I see that an 18 EU Apollo Lake SKU like the N4200 may appear as either 3 sub-slices of 6 EUs (with 6 hardware threads per EU) *or* as 2 virtual sub-slices of 9 EUs.
As a developer, what should my mental model be when programming this device?
Does the Windows driver implement "Legacy Mode" 3x6 EU sub-slices or the new virtual 2x9 EU configuration?
How much SLM is available to each sub-slice in either mode?
This doc makes Legacy Mode sound ominous: https://01.org/sites/default/files/documentation/intel-gfx-prm-osrc-bxt-vol06-3d_media_gpgpu.pdf
This doc is useful too: https://01.org/sites/default/files/documentation/intel-gfx-prm-osrc-bxt-vol03-configurations.pdf
Sorry for the delay getting back to you. I am working on a longer article on this topic which should be available in a few days.

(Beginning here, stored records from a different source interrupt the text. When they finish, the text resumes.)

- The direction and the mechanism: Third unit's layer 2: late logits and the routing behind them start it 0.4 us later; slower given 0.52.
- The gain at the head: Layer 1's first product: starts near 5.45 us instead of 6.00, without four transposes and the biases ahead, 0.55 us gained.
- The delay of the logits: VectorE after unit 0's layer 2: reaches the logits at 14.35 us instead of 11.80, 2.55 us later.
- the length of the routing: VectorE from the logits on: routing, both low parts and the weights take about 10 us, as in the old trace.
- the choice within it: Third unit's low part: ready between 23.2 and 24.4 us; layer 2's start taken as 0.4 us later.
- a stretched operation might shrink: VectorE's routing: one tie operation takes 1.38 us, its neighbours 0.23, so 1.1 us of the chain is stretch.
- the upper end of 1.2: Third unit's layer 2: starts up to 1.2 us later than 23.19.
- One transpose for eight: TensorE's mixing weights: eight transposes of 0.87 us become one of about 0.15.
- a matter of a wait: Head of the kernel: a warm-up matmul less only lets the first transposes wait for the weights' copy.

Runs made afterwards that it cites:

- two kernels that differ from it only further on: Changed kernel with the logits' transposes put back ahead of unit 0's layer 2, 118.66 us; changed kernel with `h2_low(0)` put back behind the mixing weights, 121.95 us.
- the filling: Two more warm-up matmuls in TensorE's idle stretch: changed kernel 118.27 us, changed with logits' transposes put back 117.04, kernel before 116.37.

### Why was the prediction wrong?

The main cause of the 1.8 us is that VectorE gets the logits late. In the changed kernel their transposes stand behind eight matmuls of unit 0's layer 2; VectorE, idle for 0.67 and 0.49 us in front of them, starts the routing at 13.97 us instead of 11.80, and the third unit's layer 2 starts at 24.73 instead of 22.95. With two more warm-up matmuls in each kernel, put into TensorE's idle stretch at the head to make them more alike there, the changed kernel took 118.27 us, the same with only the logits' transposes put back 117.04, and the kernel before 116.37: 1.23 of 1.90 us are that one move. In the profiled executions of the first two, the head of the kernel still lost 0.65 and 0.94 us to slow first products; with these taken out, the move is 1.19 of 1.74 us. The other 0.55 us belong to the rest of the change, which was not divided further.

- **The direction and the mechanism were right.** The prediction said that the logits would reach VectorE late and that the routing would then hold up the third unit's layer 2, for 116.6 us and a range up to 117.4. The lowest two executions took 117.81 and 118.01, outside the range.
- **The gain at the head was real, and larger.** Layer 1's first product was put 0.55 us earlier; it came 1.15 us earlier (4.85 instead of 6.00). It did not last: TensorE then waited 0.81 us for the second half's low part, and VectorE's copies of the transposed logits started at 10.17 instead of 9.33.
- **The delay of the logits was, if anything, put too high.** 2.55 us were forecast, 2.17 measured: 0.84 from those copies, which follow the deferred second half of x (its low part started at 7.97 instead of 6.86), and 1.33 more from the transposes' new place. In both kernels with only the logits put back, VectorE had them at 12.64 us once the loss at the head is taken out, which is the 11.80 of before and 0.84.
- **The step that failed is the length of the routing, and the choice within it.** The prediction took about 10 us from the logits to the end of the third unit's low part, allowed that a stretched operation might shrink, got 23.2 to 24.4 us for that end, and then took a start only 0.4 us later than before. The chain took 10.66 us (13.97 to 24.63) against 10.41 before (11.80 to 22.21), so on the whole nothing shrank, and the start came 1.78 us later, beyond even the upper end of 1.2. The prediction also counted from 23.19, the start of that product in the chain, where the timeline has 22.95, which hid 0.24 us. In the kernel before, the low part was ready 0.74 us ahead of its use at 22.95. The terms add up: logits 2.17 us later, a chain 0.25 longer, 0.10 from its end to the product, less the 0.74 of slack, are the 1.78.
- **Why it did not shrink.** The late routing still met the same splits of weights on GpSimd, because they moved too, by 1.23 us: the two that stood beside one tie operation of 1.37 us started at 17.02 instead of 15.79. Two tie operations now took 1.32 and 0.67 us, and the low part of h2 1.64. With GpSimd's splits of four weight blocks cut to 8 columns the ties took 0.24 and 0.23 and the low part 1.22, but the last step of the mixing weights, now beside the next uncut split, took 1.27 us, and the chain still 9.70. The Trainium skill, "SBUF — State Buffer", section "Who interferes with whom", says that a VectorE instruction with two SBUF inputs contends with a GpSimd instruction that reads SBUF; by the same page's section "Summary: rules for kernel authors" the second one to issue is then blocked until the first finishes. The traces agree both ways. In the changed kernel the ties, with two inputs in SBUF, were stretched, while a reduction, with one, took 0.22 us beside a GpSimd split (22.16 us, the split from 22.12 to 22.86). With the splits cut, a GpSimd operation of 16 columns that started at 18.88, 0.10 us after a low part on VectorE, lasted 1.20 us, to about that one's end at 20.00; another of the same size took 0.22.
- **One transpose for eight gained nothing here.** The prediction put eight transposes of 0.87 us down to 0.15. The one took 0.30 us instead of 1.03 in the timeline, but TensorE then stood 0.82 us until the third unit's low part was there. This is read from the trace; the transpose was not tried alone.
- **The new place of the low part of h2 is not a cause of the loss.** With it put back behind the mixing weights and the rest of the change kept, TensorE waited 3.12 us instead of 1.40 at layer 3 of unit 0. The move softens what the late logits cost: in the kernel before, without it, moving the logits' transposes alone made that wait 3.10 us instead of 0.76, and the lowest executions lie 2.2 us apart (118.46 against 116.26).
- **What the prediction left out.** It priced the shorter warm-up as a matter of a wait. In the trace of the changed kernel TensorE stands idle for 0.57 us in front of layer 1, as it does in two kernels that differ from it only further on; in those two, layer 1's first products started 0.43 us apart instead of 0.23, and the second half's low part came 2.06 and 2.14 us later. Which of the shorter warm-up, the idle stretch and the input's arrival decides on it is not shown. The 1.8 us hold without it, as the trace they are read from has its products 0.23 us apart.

For now though, the mental model should be 2x9. Legacy mode/MEDIA_POOL_STATE isn't accessible via OpenCL. We could not find any cases where relaxing the pooling model made times worse. Extensive testing showed that, worst case, the relaxed rules broke even with legacy mode -- but in many cases the benefits got close to 2x.
SLM, subgroups, etc. are tied to threads and their pools -- the reason they are tied to HW elsewhere is the thread pool configuration, not any underlying physical reason.

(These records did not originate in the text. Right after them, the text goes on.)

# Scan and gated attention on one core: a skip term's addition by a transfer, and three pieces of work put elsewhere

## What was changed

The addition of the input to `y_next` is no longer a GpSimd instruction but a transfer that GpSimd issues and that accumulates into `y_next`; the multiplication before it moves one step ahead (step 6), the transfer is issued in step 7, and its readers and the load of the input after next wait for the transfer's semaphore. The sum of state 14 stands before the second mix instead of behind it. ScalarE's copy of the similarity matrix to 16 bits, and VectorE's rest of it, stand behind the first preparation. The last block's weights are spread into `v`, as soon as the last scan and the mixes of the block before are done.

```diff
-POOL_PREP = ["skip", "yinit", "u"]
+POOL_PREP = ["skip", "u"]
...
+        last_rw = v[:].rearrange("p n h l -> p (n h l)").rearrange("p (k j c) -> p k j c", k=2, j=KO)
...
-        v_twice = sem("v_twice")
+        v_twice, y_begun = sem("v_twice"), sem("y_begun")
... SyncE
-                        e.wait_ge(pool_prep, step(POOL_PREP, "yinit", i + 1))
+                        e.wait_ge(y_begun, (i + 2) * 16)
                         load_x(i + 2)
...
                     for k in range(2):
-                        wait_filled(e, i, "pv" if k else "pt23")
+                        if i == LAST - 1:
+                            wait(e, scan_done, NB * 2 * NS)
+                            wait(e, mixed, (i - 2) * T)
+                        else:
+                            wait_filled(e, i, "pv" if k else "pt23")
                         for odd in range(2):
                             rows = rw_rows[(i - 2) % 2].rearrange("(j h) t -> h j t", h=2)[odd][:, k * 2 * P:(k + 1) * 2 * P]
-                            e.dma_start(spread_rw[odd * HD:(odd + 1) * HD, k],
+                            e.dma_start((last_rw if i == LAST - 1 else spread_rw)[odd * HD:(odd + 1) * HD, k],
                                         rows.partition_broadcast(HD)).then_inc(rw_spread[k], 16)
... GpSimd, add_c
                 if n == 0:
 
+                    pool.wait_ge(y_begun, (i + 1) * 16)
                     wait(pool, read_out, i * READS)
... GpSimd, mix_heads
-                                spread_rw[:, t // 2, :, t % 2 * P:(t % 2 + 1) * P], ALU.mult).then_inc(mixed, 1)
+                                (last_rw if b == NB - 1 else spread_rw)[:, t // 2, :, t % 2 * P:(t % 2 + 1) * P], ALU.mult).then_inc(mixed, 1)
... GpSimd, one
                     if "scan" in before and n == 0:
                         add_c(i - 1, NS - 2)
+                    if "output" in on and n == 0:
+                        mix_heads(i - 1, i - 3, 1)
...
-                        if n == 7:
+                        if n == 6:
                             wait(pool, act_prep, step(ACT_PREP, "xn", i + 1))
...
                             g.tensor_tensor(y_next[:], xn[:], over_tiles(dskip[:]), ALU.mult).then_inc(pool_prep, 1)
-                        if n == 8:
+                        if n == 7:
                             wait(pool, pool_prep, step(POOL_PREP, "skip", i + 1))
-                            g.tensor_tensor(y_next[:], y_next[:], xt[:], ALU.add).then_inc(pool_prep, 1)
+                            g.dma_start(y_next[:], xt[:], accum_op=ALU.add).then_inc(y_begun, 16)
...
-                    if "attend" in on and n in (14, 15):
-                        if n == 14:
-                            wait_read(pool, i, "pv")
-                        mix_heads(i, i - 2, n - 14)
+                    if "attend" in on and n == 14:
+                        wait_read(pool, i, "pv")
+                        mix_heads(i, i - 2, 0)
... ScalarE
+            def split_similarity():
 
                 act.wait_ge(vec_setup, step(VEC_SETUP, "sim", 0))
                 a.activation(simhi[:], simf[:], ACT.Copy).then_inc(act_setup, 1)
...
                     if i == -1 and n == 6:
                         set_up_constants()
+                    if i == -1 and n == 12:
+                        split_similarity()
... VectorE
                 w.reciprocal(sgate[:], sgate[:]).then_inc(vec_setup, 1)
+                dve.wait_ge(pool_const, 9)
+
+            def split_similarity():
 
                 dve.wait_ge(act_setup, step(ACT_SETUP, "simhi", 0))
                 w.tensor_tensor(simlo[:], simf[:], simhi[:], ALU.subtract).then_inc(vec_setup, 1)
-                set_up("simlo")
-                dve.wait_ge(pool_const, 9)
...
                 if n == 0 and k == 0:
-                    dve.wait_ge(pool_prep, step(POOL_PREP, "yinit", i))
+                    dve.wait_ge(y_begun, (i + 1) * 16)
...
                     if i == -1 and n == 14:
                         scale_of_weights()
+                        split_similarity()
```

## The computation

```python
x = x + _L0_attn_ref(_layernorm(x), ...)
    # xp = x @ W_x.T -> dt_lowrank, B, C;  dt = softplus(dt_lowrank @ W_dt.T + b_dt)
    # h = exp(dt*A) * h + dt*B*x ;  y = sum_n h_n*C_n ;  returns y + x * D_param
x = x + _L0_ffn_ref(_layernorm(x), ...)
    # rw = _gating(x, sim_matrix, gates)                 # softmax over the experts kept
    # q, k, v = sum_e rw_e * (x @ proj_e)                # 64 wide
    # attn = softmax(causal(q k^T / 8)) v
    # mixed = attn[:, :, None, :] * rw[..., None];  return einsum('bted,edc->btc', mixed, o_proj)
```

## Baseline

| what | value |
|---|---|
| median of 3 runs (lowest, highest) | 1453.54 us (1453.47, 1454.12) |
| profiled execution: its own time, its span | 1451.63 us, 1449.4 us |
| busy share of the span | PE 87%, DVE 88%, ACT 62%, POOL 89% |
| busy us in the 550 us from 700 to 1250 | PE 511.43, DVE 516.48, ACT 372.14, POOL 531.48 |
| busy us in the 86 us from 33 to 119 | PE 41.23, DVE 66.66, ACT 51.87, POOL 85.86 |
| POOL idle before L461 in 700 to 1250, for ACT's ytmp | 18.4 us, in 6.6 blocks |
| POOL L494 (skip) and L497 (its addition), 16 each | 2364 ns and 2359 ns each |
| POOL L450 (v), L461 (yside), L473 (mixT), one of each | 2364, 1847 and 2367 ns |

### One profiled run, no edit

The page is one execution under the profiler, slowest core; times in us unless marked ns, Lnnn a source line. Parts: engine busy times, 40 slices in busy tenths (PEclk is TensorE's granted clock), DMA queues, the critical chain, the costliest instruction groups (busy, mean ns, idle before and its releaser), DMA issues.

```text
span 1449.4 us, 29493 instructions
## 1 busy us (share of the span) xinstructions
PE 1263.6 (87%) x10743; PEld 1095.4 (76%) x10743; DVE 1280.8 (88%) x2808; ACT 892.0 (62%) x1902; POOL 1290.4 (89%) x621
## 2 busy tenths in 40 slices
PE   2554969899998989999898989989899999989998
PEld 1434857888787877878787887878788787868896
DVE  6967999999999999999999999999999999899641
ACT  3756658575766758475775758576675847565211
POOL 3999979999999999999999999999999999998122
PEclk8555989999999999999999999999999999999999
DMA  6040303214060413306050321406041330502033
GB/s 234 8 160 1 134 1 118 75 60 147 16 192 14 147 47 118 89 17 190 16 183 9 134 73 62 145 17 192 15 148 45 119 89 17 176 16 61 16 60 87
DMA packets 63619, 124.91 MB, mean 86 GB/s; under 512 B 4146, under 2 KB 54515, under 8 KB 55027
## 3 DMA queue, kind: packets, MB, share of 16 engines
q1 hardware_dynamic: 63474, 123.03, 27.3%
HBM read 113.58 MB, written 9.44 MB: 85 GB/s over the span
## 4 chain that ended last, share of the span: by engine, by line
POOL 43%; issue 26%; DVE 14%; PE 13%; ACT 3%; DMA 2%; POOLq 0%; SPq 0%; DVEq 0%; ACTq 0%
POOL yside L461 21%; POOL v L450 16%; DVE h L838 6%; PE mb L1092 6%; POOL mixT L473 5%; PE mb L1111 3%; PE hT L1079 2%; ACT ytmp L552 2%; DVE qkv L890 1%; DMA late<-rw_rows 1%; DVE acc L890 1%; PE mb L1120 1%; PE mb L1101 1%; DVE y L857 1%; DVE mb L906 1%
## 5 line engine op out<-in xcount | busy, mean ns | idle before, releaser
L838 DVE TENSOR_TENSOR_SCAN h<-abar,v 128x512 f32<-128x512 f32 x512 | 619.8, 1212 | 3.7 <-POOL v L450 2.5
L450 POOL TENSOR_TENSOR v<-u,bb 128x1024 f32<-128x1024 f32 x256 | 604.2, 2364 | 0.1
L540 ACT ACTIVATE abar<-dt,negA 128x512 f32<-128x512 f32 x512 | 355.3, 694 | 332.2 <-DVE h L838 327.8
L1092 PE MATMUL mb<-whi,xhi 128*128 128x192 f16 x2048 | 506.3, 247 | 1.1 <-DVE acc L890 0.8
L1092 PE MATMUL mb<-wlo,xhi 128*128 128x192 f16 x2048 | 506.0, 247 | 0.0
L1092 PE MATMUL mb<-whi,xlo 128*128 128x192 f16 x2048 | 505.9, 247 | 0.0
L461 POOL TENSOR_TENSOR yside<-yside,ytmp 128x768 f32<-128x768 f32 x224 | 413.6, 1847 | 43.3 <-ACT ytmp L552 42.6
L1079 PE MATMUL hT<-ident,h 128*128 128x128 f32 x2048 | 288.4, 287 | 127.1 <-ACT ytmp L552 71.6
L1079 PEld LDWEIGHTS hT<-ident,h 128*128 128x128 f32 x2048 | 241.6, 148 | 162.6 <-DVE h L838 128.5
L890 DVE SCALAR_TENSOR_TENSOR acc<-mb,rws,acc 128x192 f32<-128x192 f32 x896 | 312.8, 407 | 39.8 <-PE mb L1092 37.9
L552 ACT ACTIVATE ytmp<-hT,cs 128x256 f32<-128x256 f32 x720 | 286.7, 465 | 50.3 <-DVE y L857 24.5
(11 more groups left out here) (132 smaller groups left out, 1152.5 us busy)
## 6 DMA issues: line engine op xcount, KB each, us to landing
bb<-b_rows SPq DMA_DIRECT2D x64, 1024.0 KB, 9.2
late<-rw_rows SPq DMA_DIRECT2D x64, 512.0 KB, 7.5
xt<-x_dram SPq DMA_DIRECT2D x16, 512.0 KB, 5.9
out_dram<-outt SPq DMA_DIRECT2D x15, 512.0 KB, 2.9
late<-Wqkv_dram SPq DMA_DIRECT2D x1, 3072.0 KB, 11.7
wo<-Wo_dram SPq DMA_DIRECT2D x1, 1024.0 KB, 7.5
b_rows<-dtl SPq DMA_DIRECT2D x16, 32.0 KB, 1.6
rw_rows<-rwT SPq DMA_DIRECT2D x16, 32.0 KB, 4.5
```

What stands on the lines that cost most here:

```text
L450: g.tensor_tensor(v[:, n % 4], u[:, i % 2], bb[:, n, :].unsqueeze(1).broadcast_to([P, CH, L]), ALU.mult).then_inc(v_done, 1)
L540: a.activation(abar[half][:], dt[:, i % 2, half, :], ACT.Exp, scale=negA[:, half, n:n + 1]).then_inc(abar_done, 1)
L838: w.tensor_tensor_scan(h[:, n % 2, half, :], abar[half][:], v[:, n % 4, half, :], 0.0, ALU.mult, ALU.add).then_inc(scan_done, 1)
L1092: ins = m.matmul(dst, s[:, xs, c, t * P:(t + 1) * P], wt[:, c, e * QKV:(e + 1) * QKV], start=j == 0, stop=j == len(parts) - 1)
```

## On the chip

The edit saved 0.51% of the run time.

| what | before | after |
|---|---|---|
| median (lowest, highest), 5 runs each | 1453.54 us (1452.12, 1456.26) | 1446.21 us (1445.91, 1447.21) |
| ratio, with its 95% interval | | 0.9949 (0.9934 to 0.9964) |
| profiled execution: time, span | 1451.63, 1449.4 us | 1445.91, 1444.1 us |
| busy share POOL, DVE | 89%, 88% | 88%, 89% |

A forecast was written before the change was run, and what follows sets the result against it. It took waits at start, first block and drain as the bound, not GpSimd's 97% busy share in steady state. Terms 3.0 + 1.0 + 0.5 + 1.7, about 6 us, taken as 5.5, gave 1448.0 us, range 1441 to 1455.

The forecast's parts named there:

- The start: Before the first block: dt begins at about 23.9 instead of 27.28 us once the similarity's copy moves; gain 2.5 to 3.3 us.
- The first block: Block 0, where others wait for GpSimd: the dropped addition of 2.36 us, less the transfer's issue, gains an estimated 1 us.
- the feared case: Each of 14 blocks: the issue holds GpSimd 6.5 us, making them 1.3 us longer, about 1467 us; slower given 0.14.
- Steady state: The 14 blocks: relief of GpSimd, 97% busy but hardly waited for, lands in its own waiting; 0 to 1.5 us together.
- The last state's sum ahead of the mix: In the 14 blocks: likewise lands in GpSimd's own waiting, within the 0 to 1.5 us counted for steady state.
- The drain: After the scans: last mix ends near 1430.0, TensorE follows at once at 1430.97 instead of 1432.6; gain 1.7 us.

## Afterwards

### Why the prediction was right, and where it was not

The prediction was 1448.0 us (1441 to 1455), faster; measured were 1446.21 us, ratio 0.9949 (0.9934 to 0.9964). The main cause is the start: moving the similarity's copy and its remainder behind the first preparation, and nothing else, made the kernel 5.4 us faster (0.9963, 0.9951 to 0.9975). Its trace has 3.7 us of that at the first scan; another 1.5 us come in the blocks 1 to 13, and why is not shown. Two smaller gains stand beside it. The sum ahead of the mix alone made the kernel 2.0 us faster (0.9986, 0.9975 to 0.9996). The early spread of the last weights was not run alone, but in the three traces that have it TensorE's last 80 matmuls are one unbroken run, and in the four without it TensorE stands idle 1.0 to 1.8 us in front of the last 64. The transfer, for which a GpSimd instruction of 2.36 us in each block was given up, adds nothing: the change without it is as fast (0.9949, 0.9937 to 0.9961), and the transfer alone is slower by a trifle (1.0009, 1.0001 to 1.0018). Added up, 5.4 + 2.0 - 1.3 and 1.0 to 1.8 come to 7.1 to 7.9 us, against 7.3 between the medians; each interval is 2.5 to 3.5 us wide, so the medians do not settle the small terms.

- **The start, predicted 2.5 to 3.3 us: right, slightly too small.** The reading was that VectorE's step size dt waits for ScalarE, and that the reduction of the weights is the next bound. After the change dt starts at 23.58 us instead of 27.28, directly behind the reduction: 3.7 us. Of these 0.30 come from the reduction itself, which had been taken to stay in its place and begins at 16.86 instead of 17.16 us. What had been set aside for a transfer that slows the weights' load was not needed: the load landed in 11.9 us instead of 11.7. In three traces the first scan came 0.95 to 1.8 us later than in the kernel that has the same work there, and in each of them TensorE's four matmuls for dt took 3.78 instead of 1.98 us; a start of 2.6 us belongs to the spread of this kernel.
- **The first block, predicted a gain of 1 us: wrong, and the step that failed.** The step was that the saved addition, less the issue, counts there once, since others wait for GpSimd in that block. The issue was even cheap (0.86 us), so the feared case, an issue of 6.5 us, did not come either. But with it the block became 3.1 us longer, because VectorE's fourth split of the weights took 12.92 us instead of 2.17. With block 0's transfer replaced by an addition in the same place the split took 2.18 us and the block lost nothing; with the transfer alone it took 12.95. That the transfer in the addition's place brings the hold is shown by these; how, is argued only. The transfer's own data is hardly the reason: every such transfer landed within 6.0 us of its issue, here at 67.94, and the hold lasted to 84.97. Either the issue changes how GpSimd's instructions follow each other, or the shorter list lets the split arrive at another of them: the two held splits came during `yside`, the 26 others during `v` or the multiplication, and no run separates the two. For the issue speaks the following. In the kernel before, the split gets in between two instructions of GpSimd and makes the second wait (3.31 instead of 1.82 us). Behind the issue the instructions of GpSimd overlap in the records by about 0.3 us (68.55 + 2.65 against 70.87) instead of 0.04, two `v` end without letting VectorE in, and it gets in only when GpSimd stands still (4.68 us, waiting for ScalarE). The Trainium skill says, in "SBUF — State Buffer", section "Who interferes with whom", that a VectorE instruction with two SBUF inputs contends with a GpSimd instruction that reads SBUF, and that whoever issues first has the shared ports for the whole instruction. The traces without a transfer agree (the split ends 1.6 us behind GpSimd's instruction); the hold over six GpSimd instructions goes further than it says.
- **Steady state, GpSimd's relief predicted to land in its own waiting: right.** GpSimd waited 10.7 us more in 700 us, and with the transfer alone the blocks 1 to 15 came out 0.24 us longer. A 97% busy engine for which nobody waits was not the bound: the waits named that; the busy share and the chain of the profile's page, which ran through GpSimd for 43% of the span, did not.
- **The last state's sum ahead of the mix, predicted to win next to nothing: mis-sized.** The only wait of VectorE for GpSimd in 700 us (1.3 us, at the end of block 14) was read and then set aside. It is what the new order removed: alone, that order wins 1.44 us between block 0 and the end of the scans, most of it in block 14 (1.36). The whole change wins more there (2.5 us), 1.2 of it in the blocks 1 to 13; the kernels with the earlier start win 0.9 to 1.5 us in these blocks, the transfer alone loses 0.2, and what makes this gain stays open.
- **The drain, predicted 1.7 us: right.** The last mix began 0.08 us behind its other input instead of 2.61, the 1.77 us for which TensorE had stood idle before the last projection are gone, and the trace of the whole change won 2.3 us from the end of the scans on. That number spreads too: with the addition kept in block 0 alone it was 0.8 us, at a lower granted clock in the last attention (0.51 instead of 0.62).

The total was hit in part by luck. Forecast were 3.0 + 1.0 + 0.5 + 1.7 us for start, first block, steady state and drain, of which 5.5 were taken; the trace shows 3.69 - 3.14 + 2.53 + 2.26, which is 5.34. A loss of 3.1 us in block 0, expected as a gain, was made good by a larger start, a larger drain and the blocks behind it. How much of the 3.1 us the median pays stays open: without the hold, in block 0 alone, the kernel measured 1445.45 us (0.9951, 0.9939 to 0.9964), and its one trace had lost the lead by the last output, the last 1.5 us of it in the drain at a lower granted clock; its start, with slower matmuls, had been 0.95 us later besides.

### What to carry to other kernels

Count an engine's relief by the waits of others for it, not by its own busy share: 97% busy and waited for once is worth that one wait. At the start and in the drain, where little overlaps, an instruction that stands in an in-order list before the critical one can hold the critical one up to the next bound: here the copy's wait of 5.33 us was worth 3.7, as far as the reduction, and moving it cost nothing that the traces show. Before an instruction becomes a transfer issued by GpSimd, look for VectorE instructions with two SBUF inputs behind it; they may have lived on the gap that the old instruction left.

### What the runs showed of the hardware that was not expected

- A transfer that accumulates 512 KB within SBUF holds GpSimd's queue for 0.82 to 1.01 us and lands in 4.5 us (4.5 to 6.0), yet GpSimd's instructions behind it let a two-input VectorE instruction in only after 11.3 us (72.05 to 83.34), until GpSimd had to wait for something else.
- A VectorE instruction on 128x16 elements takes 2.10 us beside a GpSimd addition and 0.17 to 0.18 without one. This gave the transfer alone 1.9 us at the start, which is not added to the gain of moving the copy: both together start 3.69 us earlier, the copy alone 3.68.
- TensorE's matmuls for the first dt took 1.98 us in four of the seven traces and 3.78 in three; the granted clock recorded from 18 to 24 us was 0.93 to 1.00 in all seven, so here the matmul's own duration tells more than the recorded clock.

The biggest difference to expect is optimal work group sizes will match the virtual 2x9 configuration since things like EU thread occupancy will be affected by the pool size, which in this special case is different than the physical HW.
I look forward to reading your article!
From the block diagrams it looks like there are 2 x 64KB SLM blocks on the slice? It would be great if your article could cover this.
One of the things I'm always interested in is how to fully utilize the GPU by selecting kernel SLM requirements and workgroup sizes that won't block another workgroup from being scheduled on spare EU threads.
For example, there is still a 256 thread workgroup limit so to "cover" the entire 18 EU device (BXT has 6 HW threads per EU) with a SIMD8 kernel would, at the largest, require 4 x 216 thread workgroups and each workgroup could have as much as 32 KB of SLM.
Some benchmarks would be great... I've been performing some basic testing on an N4200 / HD505 / dual-channel 1866 RAM device and it's very peppy considering it's passively cooled and the processor is using single digit Watts.
Article is here: https://software.intel.com/en-us/articles/ocl-threadpools-apl
Yes, you'll get 2 SLM blocks for HD Graphics 505 since it is effectively 2x9, 1 for HD Graphics 500 since it is 1x12.
Definitely agree that benchmarks would be nice to have. Any feedback on algorithms for benchmarks you would like to see could help our planning.